Nowadays in Korea, people have become more sensitive towards controversies regarding religious bias. By holding a street rally, Buddhists cried out their fury to President Lee Myung-Bak for his biased government towards Protestants. Not to mention the sexual harassments by Cheng Myong Suk, founder of the Jesus Morning Star, it seems certain that conflicts over religion in Korea have came into sight again.
To fully understand why people hold on to religion and how religion affects our lives, it is important to understand the origin of religion. It is commonly said that people depend on their religions due to the fundamental fear of death. People tend to have desires to depend on something or someone on a higher level than themselves in order to cover their weaknesses. Therefore, religion is not only significant for religious people, but also for non-religious people, because its origin is based on a universal desire in human nature.

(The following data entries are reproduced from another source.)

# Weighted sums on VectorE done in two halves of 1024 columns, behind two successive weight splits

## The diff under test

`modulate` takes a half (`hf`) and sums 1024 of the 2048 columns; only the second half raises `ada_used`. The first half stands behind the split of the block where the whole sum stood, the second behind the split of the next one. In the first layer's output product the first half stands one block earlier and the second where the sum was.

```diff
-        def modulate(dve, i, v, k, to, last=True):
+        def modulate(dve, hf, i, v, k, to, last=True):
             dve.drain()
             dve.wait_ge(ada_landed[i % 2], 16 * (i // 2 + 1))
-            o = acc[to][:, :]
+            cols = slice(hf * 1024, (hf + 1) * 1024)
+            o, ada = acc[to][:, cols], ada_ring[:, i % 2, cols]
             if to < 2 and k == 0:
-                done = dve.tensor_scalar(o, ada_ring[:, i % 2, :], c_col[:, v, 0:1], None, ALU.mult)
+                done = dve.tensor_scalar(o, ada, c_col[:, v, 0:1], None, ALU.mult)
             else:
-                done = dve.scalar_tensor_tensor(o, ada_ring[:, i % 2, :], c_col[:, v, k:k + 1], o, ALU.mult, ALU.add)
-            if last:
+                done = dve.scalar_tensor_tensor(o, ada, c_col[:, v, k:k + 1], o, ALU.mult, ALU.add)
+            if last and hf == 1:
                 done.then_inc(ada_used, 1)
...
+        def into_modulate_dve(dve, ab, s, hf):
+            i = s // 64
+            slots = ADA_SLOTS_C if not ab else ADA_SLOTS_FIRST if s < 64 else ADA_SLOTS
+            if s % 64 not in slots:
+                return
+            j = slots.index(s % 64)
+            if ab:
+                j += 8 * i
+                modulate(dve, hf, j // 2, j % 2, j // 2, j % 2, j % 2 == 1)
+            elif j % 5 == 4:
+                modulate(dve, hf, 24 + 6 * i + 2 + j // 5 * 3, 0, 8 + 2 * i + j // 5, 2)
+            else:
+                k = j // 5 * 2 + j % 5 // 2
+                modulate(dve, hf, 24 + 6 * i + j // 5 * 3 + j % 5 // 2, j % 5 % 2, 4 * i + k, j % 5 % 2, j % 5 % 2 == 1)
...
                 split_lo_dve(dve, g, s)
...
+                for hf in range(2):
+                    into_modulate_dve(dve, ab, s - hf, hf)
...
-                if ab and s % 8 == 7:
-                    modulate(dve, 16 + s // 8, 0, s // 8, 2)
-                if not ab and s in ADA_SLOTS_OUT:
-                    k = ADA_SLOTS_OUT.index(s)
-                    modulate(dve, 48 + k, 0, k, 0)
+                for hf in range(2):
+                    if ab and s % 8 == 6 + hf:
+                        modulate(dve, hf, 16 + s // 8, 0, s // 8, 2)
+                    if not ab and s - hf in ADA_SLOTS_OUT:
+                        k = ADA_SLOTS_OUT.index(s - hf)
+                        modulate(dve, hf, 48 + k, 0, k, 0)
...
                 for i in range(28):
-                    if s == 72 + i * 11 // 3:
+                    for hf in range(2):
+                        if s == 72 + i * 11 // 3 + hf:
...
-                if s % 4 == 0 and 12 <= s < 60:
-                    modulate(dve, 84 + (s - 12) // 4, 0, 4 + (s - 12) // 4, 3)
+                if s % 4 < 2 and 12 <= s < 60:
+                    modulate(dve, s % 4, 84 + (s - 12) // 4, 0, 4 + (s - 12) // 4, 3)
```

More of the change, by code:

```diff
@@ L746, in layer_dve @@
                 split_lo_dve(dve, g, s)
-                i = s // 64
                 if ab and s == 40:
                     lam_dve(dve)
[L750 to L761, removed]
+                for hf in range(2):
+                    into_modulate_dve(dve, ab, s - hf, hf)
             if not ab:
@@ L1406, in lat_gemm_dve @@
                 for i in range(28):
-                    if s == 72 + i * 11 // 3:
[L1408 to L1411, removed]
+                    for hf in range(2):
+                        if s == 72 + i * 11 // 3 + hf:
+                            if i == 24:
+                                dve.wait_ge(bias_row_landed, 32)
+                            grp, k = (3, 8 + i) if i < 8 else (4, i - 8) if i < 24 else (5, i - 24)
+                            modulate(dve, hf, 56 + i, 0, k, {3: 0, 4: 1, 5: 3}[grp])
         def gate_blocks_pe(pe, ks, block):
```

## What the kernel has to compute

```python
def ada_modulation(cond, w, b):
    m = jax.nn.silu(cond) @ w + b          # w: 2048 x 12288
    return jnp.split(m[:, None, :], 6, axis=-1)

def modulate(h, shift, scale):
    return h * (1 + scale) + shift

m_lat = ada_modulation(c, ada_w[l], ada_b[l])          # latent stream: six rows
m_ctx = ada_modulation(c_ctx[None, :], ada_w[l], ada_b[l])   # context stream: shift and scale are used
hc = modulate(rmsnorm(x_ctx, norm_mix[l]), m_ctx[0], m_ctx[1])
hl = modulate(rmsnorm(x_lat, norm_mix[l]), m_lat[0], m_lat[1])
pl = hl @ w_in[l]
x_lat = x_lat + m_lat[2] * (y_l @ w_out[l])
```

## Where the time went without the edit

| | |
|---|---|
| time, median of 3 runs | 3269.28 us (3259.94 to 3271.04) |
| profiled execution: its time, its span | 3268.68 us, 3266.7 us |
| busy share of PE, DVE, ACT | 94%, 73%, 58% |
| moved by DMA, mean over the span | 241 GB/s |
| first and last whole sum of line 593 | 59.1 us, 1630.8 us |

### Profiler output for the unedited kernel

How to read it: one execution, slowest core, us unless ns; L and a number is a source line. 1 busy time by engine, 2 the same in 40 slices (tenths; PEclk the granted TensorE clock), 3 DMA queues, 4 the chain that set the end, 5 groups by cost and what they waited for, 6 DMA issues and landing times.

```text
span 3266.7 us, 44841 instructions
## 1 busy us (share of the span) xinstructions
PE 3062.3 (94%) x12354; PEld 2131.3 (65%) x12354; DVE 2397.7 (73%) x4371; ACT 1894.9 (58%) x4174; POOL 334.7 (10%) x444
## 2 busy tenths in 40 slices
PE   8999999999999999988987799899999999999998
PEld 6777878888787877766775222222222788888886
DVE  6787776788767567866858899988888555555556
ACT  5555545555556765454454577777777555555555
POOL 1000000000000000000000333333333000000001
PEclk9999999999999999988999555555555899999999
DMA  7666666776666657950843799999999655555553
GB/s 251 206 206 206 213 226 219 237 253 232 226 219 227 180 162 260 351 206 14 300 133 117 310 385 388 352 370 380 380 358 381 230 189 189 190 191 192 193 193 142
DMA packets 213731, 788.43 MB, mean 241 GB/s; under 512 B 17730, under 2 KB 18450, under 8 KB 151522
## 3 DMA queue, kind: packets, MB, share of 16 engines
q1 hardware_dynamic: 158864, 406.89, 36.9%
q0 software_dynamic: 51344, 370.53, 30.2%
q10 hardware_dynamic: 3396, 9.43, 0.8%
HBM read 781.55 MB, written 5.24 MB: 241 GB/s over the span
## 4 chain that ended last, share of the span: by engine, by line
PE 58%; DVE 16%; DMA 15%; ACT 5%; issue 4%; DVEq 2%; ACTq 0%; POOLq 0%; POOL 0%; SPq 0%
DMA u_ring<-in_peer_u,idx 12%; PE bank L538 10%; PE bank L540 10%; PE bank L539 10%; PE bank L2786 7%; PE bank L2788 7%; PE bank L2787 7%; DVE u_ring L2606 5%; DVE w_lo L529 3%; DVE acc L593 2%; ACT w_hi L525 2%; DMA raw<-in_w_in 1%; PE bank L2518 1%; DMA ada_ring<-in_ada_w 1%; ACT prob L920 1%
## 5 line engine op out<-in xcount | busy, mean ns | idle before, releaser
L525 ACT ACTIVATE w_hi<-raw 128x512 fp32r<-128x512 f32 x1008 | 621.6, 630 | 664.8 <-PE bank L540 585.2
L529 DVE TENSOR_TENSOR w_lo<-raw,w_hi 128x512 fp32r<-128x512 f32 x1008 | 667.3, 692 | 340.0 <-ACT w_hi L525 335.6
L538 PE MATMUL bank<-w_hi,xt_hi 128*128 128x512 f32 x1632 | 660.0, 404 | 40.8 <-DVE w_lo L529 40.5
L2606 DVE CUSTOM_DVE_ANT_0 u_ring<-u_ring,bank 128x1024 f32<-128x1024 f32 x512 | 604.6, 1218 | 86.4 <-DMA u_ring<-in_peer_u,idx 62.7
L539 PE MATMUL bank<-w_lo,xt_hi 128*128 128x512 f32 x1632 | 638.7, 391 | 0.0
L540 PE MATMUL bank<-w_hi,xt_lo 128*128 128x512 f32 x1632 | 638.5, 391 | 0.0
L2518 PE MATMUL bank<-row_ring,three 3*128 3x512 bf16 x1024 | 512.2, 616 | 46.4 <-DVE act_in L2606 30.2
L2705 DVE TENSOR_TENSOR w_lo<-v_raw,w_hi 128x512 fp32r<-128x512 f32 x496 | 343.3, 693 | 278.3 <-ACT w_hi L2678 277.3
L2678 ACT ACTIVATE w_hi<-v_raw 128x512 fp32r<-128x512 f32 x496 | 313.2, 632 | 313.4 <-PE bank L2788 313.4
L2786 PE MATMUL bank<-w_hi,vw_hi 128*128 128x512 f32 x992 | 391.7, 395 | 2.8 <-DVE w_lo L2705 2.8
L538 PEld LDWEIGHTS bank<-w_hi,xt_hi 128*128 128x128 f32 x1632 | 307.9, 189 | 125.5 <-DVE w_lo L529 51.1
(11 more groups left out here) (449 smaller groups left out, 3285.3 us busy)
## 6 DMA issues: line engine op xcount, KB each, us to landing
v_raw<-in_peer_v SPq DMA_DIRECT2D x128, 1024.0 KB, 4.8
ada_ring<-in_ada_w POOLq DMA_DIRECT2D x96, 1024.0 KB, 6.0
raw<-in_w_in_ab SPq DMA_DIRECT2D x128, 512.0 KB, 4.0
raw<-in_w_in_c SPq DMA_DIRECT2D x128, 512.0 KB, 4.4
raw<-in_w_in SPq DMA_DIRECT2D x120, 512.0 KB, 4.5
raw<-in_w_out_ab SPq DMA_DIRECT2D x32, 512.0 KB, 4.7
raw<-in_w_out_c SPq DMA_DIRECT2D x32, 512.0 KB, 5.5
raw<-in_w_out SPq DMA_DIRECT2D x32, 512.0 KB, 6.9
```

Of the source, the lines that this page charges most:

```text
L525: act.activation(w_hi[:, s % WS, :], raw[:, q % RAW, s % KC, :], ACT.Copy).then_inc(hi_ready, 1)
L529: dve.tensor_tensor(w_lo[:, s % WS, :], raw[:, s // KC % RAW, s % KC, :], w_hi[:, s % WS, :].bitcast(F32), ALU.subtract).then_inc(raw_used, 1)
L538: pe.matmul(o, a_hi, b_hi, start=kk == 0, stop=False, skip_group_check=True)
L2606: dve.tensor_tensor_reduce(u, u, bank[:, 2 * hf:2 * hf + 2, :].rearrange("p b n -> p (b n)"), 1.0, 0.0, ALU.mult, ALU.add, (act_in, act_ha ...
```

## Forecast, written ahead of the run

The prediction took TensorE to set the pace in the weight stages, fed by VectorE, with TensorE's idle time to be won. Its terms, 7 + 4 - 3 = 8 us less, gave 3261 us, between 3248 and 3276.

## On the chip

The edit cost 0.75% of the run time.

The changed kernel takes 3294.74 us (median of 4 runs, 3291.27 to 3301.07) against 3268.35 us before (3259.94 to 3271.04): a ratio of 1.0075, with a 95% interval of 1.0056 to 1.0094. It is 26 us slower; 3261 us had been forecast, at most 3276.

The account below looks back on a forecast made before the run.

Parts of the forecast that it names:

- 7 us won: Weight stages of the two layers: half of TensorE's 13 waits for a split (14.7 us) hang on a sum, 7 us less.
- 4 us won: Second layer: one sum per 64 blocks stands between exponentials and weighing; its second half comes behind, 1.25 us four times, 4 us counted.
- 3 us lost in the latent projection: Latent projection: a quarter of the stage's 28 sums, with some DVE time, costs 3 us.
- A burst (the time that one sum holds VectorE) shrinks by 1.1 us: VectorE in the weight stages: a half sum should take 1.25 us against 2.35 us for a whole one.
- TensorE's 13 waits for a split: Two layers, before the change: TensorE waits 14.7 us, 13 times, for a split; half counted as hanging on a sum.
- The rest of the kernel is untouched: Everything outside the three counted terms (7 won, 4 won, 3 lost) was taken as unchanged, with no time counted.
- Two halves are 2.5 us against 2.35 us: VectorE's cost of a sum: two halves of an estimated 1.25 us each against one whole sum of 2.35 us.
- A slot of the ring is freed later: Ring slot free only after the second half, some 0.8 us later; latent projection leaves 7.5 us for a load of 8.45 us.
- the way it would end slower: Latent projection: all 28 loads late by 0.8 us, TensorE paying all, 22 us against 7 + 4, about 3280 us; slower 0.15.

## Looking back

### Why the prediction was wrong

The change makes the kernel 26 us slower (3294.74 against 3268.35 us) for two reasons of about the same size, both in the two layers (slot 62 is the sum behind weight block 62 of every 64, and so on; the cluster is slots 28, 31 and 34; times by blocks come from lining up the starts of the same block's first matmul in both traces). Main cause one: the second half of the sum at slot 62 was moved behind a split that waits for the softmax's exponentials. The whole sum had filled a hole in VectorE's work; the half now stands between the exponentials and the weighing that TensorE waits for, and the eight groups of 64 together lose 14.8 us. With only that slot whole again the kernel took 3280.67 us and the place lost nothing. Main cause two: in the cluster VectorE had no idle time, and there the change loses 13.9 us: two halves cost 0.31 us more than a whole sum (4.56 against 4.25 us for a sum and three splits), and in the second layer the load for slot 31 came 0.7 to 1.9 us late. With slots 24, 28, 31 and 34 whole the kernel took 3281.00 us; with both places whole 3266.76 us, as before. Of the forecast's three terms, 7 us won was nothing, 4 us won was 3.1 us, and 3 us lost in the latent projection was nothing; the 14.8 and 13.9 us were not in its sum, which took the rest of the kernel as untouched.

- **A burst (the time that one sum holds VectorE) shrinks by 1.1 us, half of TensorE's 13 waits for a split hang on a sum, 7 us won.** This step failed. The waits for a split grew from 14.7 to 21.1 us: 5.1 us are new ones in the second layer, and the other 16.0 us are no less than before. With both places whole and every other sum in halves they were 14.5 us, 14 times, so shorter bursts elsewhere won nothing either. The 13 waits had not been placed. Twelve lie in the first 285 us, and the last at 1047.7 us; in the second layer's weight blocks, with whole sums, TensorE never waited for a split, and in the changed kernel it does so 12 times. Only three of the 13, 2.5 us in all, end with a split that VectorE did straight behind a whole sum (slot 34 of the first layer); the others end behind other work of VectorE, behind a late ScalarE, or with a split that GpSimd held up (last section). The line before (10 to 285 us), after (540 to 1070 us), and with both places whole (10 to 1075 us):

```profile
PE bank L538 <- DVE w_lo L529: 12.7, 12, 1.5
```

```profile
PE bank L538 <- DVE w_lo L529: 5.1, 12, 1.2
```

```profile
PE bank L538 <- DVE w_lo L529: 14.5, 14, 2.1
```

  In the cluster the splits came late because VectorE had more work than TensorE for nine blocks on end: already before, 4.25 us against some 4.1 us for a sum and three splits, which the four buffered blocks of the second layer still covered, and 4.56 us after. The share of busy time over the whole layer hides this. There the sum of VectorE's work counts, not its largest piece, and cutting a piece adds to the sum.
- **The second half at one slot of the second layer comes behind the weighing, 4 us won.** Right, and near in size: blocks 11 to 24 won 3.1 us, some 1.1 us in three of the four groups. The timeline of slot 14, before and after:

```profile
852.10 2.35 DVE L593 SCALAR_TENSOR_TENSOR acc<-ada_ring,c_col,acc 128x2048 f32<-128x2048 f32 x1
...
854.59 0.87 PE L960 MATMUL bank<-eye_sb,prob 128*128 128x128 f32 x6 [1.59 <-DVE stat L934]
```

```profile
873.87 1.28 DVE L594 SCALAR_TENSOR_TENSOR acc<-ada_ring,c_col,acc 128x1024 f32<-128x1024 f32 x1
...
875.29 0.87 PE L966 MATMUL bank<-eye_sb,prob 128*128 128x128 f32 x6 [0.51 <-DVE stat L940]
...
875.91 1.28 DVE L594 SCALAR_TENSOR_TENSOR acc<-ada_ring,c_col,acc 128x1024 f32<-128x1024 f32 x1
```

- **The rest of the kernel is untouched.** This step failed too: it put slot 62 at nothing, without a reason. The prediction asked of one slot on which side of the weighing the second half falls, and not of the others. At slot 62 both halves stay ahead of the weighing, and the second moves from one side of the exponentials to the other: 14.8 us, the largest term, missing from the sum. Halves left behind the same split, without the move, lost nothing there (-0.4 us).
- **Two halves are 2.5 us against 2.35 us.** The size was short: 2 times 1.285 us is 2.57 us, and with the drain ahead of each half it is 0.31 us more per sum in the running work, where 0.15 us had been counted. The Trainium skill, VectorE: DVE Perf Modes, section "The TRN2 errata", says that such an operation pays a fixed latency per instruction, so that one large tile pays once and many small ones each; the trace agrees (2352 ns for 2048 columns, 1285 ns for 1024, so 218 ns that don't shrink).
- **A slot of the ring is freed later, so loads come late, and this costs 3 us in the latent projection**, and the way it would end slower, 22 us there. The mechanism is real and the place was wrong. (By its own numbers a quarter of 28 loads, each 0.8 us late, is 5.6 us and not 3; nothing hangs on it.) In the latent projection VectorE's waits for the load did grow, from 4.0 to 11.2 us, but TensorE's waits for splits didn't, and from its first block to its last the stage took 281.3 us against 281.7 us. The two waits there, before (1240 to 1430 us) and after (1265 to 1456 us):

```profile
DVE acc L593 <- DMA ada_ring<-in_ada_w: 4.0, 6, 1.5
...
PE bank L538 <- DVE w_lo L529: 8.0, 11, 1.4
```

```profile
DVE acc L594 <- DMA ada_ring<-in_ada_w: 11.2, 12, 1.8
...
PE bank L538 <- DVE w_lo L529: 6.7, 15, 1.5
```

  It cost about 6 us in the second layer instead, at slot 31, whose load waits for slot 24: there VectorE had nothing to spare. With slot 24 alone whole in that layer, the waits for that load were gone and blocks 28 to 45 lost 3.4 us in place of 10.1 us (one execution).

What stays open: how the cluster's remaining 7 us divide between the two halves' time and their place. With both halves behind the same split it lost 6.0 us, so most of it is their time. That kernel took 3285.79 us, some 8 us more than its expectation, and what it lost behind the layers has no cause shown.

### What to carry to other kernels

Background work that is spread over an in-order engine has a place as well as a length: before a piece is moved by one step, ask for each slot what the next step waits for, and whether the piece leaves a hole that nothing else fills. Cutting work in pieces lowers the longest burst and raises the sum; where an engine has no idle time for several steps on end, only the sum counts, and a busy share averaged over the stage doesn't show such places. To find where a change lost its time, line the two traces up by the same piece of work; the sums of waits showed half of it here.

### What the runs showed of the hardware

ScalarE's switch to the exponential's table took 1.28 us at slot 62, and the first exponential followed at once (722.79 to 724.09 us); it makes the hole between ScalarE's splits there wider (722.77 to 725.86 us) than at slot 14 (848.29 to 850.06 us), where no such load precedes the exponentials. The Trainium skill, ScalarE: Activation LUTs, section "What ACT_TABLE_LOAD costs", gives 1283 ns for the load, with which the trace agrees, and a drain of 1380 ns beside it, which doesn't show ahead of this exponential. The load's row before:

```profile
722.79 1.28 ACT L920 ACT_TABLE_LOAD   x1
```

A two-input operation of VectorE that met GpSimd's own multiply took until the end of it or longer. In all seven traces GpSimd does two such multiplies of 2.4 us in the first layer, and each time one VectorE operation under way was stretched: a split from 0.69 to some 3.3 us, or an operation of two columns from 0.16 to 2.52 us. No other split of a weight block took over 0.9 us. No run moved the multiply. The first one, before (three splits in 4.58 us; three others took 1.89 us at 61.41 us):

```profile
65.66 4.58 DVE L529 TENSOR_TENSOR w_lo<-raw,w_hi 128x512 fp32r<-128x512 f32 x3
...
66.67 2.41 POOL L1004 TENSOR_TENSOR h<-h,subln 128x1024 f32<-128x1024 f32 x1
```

A variety of religions and opinions on the issue coexist inside the SNU campus. Three of the most popular religion includes Protestantism, Roman Catholics and Buddhism. Some people believe that God exists while others don’t. And a great number of SNU students are hesitant towards giving a definite answer to the existence of God. As people have such varied opinions on religions and God’s existence, the presence of various controversies regarding religion is, to some extent, obvious. In fact, religious bias and controversies are found in everyday lives.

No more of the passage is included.